鳳喜站在那裏,望著家樹轉入柏林,就不見了。自己呆了一陣子,只見東邊的太陽,已慢慢升到臨頭,時候不早了,不敢多停留;又怕追上了家樹,卻是慢慢的走出內壇。她的母親沈大娘,由旁邊小樹叢裏,一個小亭上走下來,迎著她道:“怎麽去這半天,把我急壞了。我看見樊大爺,一路笑著,大概他得了四千塊錢,心裏也就滿足了。”鳳喜微笑,點著頭道:“他心裏滿足了。”沈大娘道:“哎呀,你眼睛還有些兒紅,哭來著吧?傻孩子!”鳳喜道:“我哭什麽?我才犯不上哭呢。”說著,掏出一條潮濕的手絹,將眼睛擦了一擦。沈大娘一路陪著行走,一路問道:“樊大爺接了那四千塊錢的支票,他說了些什麽呢?”鳳喜道:“他有什麽可說的!他把支票撕了。”沈大娘道:“什麽,把支票撕了?”於是就追著鳳喜,問這件事的究竟。鳳喜把家樹的情形一說,沈大娘冷笑道:“生氣?活該他生氣!這倒好,一下說破了,斷了他的念頭,以後就不會和咱們來麻煩了。”鳳喜也不作聲,出了外壇雇了車子,同回母親家裏,仍然由後門進去,急急的換了衣服,坐上大門口的汽車,就向劉將軍家來。

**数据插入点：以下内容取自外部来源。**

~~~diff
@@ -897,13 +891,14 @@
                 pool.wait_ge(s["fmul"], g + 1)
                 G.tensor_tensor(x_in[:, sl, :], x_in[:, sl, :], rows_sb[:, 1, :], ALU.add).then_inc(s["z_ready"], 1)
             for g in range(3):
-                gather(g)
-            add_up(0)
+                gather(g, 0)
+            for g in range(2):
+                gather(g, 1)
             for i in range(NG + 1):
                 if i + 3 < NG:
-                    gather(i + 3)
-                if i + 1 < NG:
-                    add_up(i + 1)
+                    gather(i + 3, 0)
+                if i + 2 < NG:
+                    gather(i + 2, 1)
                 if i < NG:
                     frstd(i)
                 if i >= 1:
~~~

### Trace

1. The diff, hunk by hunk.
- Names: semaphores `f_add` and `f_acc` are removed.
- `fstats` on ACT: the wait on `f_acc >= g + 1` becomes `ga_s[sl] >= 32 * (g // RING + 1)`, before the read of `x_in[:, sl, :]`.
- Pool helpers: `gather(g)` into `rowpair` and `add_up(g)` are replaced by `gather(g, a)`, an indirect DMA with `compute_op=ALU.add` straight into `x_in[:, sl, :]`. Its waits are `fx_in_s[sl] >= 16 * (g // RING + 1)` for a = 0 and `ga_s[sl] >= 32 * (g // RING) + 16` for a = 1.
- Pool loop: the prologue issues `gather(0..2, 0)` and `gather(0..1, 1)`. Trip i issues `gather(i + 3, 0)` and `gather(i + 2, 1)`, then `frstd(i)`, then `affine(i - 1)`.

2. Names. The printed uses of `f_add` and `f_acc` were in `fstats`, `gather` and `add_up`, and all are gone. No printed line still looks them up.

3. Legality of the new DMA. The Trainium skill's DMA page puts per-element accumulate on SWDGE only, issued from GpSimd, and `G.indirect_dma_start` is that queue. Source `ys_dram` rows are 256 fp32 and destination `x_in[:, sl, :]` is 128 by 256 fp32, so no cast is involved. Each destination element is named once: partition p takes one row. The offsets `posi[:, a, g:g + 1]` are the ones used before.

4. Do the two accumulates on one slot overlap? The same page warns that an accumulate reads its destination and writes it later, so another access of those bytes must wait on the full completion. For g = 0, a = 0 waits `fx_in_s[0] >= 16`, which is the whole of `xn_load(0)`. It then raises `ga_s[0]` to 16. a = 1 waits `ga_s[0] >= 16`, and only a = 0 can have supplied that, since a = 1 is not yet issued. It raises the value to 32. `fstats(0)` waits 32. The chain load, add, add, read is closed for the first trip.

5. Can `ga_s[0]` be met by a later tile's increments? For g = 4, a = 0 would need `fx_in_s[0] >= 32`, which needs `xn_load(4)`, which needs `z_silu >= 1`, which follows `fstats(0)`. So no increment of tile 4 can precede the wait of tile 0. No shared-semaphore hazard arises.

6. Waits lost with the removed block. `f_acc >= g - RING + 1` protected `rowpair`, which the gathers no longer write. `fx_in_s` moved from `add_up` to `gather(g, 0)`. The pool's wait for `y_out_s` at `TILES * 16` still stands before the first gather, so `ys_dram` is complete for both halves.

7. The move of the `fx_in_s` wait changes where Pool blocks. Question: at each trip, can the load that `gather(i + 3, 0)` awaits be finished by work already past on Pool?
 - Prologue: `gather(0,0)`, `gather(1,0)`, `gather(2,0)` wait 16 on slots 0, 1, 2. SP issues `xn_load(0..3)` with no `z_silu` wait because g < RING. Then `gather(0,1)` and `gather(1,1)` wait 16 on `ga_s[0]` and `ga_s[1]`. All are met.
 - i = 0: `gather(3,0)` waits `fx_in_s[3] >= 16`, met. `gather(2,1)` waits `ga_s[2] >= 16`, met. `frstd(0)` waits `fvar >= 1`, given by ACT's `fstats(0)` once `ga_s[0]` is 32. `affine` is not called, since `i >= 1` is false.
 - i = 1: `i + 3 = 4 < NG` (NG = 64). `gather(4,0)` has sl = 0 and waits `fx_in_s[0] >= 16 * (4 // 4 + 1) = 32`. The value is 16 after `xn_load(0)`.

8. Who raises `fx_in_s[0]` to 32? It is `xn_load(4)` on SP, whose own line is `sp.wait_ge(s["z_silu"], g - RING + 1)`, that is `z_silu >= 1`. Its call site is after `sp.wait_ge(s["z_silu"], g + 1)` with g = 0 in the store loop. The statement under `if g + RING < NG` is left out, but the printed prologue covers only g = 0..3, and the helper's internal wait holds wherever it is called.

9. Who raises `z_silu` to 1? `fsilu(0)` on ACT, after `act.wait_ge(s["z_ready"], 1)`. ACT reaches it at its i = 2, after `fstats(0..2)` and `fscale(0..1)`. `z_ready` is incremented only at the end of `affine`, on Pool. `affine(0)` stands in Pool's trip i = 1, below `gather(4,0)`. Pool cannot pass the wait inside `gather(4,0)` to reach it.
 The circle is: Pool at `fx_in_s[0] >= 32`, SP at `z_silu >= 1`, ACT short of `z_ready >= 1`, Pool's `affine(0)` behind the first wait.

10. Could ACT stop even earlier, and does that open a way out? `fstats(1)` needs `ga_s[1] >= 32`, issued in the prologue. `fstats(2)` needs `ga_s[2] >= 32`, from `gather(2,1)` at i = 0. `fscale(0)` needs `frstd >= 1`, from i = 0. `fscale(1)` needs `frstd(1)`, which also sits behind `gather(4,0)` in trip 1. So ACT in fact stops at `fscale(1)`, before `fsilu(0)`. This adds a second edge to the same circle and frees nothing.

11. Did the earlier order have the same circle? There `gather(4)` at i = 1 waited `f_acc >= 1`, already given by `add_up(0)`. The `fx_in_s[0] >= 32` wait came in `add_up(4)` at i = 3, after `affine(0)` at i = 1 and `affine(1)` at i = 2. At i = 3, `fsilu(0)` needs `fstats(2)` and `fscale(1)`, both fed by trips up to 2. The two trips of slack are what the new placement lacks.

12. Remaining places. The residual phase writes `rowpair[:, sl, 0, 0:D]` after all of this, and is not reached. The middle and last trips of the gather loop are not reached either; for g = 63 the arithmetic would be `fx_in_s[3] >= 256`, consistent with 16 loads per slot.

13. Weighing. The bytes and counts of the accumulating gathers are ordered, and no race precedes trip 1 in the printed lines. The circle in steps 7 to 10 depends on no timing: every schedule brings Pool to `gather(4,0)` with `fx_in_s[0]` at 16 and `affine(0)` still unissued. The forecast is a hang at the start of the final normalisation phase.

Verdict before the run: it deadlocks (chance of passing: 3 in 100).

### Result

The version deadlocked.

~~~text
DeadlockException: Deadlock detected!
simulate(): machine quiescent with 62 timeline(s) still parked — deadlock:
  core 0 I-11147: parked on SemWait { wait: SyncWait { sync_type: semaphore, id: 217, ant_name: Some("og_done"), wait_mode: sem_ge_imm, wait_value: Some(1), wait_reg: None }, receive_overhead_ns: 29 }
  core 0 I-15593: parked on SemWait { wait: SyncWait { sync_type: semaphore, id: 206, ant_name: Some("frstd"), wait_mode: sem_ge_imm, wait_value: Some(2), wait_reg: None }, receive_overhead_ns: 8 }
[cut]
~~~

因為鳳喜出去得早,這時候回來,還只有八點鐘。回到房裏,秀姑便不住的向她打量。鳳喜怕被別人看出破綻來,對屋子裏的老媽子道:“你們都出去,我起來得早了,還得睡睡呢。”大家聽她如此說,都走開了。鳳喜睡是不要睡,只是滿腔心事,坐立不安,也就倒在床上躺下,便想著家樹今日那種大笑,一定是傷心已極。雖然他的行為不對,然而他今日還癡心妄想,打算邀我一同逃走,可見他的心,的確是沒有變的。但是你不要錢,也不要緊,為什麽當面把支票扯碎來呢?這不是太讓我下不去嗎?……糊裏糊塗的想著,便昏昏沉沉的睡去。及至醒來,不覺已是十一點多鐘了。坐在床上一睜眼,就見秀姑在外面探頭望了一望。鳳喜對她招招手,讓她走了進來。秀姑輕輕的問道:“你見著他沒有?”鳳喜只說了一聲“見著了”,就聽到外面老媽子叫道:“將軍回來了。”秀姑趕快閃到一邊站住。